Both plays turn on this compulsion to repeat, of course. After an interval, the mechanical rocking controlling body and voice in the first play is replaced by a walk of light visualising the sound of dragging feet: a sequence of lights switched on and off along a narrow strip of floor mark the progress of a human body. For the first two scenes there is no body on stage, except in a glimpse; when it does appear, the embodied presence is doubly strong – not just because a figure now fills the empty space, more because of the felt effort with which this aged woman shuffles, drags and turns. Every move is made by the support of a stick, each ‘wheel’ a painful manoeuvre to prevent the stick from being caught in the tattered train of her old dress. The effect is corporeal, breath-stopping. At the same time the woman’s face is expressive, the voice insistent, the gaze turned out at the audience in a performative register that has brought us from the abstraction of the death mask to expressiveness on a much larger scale, from formalist reticence to an acutely felt reality. What we see and hear is an inversion of entropy: thematic doublings and echoes abound, tensions increase in the relationship between mother and daughter, the pressing actuality of the situation before us becomes strikingly apparent. At the end of the three plays, more than anything it is the body’s expressive presence that brings home the underlying ‘realism’ of Beckett’s late drama in all its disturbing urgency.

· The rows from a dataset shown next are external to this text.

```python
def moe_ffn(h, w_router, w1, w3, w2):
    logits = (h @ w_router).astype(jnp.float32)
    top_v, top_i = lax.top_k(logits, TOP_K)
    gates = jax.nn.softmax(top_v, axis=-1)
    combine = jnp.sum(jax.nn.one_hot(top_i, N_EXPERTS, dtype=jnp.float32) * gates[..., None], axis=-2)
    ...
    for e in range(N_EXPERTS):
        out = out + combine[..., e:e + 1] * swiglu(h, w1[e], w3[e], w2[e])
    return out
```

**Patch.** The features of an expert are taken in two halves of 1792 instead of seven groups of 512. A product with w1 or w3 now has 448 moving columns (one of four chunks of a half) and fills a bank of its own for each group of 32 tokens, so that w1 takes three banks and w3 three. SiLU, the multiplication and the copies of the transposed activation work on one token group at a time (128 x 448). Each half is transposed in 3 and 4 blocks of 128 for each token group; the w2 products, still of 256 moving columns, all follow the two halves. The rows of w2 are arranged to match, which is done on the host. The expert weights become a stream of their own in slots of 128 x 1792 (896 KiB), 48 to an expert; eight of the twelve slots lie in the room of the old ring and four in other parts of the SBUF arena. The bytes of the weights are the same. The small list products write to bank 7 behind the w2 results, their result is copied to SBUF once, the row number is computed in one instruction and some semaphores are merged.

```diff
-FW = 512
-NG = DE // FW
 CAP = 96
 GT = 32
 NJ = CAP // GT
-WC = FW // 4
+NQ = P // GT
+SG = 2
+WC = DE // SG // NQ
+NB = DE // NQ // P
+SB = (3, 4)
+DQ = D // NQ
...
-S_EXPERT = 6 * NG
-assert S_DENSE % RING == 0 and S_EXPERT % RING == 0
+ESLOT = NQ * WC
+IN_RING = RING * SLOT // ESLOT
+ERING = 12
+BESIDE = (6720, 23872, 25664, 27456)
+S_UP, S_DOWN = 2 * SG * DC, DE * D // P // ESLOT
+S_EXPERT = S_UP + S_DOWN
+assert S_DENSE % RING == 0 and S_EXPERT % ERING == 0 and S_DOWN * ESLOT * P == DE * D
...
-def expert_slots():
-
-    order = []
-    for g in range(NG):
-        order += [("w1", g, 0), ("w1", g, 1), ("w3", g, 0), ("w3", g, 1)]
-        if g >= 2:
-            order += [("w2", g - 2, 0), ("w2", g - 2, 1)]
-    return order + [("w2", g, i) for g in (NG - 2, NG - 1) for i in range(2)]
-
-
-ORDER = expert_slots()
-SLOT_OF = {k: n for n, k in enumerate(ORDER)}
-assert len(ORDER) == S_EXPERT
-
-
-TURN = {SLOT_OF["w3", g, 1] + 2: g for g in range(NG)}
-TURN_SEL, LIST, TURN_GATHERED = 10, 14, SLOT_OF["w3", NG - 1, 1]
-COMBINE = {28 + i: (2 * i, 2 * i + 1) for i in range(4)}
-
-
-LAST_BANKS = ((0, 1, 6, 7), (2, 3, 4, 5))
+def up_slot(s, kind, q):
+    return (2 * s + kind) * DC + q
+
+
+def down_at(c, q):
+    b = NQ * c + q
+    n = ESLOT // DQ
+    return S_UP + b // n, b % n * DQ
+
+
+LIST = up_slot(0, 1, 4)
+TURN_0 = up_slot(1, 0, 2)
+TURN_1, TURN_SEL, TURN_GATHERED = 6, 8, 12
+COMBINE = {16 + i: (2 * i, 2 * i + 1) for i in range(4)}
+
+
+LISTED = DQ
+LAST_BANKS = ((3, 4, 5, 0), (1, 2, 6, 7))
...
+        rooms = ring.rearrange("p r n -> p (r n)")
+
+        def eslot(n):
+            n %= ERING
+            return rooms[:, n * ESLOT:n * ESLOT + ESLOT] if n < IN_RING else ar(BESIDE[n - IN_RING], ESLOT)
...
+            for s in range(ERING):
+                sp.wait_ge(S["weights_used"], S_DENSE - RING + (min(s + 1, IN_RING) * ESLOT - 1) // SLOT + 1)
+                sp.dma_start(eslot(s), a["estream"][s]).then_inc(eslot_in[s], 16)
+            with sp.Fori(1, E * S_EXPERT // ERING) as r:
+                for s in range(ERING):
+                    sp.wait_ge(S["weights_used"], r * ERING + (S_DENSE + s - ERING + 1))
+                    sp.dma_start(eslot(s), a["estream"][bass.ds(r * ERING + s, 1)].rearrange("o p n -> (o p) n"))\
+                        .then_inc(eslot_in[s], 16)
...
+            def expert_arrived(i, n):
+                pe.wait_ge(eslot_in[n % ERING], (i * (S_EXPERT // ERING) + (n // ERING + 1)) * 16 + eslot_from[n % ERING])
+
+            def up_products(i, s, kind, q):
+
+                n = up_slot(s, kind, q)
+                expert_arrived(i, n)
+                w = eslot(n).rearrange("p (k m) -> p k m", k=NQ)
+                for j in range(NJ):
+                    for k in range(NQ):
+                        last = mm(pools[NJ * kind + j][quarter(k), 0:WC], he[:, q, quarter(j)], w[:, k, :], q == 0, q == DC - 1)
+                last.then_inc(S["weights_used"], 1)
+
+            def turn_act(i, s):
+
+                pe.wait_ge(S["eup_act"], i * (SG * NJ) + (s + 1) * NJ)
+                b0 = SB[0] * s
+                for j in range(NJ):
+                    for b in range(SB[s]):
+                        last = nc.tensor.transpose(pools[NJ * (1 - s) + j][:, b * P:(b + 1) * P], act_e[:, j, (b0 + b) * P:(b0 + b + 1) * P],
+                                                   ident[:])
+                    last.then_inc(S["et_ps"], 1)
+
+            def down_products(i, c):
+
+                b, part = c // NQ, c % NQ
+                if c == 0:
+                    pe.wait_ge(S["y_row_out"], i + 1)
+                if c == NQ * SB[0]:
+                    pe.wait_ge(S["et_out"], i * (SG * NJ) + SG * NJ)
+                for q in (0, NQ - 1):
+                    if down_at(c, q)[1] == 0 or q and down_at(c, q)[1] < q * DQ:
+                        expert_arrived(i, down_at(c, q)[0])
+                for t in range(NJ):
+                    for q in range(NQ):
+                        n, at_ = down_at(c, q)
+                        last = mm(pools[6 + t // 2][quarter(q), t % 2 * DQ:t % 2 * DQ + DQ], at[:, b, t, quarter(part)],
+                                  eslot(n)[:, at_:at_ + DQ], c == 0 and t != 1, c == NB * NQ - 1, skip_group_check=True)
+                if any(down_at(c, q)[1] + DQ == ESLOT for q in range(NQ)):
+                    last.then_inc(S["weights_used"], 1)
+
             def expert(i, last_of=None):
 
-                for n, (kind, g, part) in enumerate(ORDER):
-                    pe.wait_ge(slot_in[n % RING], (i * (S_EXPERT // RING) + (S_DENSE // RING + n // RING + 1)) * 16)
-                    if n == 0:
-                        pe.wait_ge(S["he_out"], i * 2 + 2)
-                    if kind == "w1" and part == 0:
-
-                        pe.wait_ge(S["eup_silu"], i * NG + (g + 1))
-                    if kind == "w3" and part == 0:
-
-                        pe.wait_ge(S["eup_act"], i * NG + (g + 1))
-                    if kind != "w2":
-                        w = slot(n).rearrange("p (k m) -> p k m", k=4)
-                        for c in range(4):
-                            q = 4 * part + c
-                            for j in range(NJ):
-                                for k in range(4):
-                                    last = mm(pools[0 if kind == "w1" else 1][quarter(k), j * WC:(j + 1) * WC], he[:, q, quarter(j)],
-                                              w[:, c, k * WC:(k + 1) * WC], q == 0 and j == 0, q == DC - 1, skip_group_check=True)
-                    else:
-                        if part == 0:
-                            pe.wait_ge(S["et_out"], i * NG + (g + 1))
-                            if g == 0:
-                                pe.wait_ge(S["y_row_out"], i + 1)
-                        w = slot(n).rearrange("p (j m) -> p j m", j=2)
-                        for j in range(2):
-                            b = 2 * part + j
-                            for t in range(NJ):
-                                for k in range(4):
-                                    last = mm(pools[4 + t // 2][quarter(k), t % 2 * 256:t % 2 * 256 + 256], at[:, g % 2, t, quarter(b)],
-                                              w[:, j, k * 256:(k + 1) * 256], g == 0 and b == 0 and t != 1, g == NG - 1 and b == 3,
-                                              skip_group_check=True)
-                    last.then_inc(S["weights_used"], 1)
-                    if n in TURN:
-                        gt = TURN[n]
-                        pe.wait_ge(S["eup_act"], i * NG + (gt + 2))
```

Rosemary Pountney in Bergen

Erik Tonning (University of Bergen)

Rosemary Pountney, who has been performing Beckett shorts ever since her acclaimed Not I at the Oxford Playhouse in 1976, brought her performance of Rockaby/Berceuse and Footfalls to the prestigious venue of Den Nationale Scene in Bergen, Norway – one of the country’s three national theatre institutions, which was once under the directorship of Henrik Ibsen.

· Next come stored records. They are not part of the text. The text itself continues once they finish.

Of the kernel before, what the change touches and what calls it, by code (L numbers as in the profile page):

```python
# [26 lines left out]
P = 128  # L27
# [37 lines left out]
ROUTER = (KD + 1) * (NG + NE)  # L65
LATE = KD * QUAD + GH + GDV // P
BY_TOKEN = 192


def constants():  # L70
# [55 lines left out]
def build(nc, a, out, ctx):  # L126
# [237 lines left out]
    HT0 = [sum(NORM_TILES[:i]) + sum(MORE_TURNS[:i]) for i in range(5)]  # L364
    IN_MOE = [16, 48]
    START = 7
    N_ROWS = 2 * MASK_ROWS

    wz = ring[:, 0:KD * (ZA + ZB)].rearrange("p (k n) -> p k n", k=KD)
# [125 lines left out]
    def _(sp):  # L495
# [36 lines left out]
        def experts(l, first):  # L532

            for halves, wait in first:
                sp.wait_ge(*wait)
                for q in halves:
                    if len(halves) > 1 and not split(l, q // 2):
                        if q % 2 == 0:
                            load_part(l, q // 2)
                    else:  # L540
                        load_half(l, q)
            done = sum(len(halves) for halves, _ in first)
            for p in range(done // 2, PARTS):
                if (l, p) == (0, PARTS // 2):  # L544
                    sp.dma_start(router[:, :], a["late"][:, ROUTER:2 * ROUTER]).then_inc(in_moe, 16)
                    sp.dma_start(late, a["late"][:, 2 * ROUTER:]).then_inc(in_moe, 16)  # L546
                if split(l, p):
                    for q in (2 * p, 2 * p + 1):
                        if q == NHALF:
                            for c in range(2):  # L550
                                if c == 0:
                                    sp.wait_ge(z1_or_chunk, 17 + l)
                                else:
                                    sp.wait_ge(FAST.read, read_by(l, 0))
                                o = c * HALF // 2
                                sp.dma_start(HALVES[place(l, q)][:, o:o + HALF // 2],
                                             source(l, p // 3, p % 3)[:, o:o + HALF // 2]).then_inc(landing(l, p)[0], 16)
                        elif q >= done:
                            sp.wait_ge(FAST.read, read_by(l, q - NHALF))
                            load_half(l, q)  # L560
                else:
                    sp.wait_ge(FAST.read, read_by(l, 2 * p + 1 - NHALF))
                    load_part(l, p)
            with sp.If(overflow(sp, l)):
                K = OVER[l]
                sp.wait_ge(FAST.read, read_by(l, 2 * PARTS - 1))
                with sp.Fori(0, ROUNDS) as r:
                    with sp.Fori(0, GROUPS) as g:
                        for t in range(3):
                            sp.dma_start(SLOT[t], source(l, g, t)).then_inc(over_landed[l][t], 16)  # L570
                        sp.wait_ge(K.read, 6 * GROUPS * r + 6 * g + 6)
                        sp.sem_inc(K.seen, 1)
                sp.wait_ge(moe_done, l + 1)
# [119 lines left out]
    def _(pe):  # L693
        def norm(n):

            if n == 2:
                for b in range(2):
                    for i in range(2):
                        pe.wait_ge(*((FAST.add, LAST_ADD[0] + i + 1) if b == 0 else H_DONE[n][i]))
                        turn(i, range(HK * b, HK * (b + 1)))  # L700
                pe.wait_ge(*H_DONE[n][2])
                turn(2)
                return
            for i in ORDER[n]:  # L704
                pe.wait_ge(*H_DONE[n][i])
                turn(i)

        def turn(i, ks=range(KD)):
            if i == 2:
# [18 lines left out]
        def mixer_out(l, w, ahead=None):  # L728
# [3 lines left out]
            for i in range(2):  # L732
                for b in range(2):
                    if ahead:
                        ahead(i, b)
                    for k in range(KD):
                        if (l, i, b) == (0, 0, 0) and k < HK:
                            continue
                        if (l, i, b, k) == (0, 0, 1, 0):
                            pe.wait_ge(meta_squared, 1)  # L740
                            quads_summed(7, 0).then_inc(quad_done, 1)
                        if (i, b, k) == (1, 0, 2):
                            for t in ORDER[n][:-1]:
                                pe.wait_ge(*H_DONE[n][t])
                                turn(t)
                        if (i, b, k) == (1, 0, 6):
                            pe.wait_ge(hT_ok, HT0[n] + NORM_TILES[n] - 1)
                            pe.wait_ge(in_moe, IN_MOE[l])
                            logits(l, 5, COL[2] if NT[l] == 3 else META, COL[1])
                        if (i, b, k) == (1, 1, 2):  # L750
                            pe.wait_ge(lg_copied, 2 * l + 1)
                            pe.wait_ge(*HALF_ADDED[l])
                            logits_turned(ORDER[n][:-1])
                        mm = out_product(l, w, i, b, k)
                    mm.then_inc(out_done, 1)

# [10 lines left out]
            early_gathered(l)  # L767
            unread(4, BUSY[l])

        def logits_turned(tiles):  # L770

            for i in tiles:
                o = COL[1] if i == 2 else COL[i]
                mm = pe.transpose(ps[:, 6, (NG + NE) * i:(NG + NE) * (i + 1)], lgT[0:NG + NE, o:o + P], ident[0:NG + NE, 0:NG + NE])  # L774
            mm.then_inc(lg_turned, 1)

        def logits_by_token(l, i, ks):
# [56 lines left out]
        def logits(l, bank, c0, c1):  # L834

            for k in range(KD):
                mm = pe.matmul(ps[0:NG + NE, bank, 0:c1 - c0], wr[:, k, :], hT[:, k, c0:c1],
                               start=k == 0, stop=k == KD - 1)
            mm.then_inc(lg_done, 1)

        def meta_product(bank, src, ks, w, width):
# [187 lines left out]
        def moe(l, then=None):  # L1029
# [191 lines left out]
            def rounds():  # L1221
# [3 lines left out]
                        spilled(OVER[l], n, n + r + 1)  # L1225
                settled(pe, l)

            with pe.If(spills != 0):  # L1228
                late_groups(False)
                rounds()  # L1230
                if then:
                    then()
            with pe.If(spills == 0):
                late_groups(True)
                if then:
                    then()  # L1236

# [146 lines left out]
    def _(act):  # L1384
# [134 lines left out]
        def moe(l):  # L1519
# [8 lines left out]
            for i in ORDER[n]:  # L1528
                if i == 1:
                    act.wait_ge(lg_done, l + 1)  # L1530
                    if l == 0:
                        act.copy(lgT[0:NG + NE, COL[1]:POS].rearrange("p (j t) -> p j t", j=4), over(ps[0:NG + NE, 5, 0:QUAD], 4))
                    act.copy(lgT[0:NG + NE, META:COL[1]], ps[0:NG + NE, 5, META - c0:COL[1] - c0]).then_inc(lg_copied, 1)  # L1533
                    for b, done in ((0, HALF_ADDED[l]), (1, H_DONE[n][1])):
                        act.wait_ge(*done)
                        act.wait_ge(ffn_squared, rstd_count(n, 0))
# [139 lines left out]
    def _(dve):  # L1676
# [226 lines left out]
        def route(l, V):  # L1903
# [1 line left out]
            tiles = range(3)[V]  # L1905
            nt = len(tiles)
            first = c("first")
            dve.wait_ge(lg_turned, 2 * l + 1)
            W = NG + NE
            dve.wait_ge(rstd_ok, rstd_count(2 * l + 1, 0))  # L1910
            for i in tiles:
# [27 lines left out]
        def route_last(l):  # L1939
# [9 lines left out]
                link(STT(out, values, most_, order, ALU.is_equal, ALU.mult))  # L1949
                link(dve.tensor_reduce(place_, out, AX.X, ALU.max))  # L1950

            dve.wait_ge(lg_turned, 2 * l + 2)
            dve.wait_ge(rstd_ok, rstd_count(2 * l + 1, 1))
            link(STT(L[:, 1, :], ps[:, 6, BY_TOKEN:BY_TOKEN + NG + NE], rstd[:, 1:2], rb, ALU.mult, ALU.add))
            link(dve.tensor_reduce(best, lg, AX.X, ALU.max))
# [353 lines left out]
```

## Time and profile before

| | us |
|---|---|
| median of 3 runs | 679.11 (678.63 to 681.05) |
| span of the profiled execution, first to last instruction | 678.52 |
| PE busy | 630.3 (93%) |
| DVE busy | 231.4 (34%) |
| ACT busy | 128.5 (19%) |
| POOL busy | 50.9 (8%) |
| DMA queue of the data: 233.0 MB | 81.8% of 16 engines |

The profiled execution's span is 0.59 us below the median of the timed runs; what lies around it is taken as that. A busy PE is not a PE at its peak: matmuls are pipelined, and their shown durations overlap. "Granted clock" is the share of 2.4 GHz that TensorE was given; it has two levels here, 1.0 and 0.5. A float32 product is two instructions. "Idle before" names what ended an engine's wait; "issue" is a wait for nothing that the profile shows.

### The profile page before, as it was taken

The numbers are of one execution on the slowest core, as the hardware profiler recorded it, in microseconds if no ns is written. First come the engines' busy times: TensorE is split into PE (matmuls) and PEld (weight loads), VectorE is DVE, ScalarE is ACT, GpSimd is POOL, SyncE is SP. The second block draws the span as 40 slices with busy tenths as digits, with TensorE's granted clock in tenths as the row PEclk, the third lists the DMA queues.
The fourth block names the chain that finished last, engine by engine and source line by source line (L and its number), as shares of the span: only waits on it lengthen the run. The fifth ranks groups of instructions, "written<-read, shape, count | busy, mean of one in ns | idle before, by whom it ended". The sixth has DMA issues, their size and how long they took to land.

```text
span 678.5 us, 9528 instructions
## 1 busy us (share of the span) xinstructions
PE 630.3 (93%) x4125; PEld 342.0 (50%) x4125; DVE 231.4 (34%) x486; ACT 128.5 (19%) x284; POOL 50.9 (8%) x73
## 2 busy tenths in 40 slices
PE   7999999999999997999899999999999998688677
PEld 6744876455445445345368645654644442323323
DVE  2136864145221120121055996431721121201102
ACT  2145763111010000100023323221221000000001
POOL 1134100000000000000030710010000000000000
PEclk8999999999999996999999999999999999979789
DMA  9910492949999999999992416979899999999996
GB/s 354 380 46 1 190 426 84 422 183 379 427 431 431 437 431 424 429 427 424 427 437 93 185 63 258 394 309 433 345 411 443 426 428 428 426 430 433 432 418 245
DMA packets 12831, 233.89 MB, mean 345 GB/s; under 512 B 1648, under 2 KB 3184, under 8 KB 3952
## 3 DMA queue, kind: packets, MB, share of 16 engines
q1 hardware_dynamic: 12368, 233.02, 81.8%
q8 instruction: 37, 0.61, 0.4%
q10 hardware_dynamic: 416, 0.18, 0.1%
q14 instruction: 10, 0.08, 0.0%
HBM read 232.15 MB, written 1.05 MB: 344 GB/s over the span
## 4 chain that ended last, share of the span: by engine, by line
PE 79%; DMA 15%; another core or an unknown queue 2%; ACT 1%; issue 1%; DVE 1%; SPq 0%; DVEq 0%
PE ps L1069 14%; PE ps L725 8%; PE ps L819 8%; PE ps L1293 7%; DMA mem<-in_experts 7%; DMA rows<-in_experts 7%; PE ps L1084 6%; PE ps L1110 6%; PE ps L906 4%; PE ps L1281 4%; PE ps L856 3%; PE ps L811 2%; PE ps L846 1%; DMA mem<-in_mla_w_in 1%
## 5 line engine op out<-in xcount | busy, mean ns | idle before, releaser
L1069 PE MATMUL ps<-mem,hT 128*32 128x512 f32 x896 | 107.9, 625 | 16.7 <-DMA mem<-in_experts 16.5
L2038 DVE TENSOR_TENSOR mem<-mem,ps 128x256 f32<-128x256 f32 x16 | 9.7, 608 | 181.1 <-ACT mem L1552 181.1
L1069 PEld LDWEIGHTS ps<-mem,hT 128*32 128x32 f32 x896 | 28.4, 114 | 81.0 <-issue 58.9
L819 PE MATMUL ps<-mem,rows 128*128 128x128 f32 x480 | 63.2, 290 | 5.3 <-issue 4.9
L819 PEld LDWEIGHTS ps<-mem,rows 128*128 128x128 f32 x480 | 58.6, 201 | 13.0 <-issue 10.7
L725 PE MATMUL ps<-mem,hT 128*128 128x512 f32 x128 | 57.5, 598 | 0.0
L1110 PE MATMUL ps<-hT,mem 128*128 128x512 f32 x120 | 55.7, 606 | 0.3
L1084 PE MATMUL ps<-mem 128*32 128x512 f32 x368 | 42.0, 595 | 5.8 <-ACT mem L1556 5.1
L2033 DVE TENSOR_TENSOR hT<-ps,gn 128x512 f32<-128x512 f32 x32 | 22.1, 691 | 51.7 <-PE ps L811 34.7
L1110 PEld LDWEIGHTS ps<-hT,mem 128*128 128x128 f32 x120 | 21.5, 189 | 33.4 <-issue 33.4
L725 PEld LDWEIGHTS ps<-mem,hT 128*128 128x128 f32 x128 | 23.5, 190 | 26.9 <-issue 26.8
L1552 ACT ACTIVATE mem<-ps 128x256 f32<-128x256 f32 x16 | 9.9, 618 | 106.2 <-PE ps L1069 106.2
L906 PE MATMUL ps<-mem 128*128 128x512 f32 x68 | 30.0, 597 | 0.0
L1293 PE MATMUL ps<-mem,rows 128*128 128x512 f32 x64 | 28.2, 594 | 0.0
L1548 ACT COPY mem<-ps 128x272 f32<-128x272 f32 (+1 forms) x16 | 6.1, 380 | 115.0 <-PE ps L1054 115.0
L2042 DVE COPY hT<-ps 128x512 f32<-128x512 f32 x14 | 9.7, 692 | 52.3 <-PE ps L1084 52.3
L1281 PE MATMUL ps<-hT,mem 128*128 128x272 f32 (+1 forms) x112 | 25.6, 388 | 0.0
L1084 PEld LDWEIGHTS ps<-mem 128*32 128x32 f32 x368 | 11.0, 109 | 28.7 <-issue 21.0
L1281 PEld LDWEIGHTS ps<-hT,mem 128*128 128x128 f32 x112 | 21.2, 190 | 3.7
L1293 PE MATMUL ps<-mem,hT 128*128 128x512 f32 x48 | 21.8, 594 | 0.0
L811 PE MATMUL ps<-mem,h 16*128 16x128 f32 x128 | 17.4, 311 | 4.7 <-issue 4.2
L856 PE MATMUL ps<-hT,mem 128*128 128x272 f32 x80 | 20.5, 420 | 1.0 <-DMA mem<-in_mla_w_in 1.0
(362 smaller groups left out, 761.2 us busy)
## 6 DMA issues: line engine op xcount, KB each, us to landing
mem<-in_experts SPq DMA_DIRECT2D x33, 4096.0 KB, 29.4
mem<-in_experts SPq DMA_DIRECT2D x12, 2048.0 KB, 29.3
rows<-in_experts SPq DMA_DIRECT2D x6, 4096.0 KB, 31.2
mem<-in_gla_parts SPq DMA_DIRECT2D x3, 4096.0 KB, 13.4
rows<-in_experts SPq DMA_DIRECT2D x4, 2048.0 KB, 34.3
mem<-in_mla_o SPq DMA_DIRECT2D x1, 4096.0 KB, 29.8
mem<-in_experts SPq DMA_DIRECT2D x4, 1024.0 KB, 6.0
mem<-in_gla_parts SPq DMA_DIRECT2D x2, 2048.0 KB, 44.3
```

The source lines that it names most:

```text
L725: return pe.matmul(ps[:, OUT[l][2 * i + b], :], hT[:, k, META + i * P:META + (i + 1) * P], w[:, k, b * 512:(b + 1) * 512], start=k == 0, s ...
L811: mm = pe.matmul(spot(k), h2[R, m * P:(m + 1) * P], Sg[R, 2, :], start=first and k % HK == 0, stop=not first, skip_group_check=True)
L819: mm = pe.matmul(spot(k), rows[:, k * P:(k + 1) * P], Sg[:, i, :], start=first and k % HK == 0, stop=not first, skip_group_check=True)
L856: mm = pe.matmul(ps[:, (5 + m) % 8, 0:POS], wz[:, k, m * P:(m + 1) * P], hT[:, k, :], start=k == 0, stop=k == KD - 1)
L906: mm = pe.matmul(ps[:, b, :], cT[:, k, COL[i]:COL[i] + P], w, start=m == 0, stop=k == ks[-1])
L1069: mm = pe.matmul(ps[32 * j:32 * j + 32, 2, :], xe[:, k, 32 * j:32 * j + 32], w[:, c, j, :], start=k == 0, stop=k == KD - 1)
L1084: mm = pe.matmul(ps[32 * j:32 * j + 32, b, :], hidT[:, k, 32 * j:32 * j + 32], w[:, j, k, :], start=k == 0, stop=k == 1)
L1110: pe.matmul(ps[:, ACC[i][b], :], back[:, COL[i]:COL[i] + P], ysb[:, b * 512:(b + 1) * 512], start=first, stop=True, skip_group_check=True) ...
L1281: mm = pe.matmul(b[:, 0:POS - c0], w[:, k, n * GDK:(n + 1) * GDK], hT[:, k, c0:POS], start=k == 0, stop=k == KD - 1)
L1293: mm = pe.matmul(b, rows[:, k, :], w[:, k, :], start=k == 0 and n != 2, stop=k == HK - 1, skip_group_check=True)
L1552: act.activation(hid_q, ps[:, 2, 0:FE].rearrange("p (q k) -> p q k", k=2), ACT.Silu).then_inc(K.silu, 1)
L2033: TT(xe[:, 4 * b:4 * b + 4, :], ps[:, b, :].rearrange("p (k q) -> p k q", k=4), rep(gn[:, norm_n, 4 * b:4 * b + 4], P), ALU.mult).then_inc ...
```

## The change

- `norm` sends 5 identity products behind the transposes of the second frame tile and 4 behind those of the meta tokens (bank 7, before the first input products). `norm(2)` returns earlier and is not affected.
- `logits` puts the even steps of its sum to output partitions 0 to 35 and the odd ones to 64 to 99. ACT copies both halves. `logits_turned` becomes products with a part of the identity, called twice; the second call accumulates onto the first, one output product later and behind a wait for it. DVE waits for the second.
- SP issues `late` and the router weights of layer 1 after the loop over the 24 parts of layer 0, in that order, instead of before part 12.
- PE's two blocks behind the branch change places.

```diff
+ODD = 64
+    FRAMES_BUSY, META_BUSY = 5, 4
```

Dr Pountney (author of Theatre of Shadows) was invited to perform in Bergen via an unique collaboration between the theatre and the University. Although she has performed these plays many times in the past, her approach in Bergen, assisted by director Tore Nysæther, was entirely fresh. The four sections of Rockaby were followed directly by a compelling encore, the last sequence of the French Berceuse. In Footfalls, Pountney played both mother and daughter, literalising Beckett’s instruction ‘voices as alike as possible’. Nonetheless they were expertly differentiated in a sound recording of the voices and footsteps in Scenes 1 and 2. The first two scenes were played without a human figure. Instead, a light moved steadily across the strip of stage, precisely synchronised with the sound of dragging footsteps and V’s voice counting them. In the post-show discussions, it was clear that the spectral, mystery-laden atmosphere this created had made a strong impression on audiences, as had the contrast between the steady progress of the light and the slow, pained movement of Scene 3, which Pountney performed (of necessity) using a walking stick. With the kind permission of Edward Beckett, her performance movingly demonstrated that chief Beckettian quality: making and remaking, playing with shadows.

Published in The Beckett Circle, Autumn 2012.